Die Vorbilder von Helden

… oder was in der „Rabenschlacht“ geschah.

Jede Geschichte hat ihren Helden oder ihre Heldin, sonst funktionieren Erzählungen nicht. Der Held verfügt über besondere Fähigkeiten oder Kräfte, ist in den meisten Fällen das was man unter einem guten Menschen versteht und besteht Abenteuer der mannigfaltigsten Art. Es erwarten ihn zahlreiche Prüfungen, in denen er beweisen kann, was in ihm steckt. Das können gefährliche Ungeheuer sein, schwierige Aufgaben oder aber emotionale Konflikte. Der Verfasser einer Geschichte darf den Helden nämlich auch nicht zu perfekt werden lassen, das wäre langweilig und die Leserschaft könnte sich nicht mehr mit der Person identifizieren. Der Held muss auch Fehler machen dürfen, an sich zweifeln oder oder eine Charaktereigenschaft aufweisen, die nicht positiv besetzt ist. Was ein Held weiters benötigt, ist ein ebenbürtiger Gegner, der mindestens gleich stark und schlau sein muss, aber eben fies und verschlagen. Nur unter größten Anstrengungen gelingt es dem Helden meistens den Bösewicht zu besiegen und die Welt – wo immer sie auch liegt – zu retten. Solche Lichtgestalten findet man nicht nur in Büchern, sondern auch in Comics, in Serien oder auf der Kinoleinwand. Es können Superhelden sein wie Batman oder Iron Man, Agenten namens Bond, James Bond, aber auch Ärzte die um das Leben ihrer Patienten kämpfen wie McDreamy und Co. Als Helden in Büchern wären unter vielen als Beispiele Harry Potter oder Frodo zu nennen. Die Urform der Helden findet sich aber in den Sagen und Mythen. Die großen Heroen der Griechen angefangen bei Herakles über Theseus und Achilleus sind allgemein bekannt. Aber auch die nordischen Sagen und mittelalterlichen Epen haben ihre Helden.

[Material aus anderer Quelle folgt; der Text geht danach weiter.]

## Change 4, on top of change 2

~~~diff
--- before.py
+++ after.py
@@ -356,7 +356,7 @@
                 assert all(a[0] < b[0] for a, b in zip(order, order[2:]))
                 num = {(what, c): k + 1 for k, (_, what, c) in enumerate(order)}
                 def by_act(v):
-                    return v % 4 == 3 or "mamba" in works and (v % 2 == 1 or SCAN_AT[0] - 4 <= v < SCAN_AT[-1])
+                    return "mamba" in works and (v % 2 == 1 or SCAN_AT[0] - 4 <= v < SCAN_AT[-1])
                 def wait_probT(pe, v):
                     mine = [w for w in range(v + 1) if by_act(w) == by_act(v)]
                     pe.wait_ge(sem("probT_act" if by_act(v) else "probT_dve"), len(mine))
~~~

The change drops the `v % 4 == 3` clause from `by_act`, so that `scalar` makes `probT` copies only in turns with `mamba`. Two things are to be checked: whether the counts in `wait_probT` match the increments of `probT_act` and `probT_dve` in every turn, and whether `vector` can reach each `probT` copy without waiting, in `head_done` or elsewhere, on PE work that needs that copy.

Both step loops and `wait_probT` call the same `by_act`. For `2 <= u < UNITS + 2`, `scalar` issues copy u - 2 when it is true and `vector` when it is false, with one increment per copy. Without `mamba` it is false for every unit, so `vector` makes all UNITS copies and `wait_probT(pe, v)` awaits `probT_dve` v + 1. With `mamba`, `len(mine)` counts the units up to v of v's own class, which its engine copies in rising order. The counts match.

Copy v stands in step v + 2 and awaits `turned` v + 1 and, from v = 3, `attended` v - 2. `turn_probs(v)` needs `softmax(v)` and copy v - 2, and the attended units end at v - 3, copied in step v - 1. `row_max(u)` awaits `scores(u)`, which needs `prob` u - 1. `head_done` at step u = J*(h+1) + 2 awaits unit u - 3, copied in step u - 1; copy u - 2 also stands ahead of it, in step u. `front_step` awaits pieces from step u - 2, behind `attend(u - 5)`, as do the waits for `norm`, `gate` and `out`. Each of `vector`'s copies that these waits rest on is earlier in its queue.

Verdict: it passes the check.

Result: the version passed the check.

Mit außergewöhnlichen Kampfkünsten und ritterlichen Tugenden ausgestattet trotzen Gestalten wie Sigurd, Walther oder Parzival nahezu jeder Gefahr. Heute möchte ich euch zeigen, dass nicht alle dieser Helden reine Erfindung sind. Manche haben historische Wurzeln, wenngleich diese oft verschüttet und nur schwer zu entdecken sind. Dazu müssen wir uns zwei der großen Epen genauer betrachten: das berühmte Nibelungenlied und die Thidreksage rund um Dietrich von Bern.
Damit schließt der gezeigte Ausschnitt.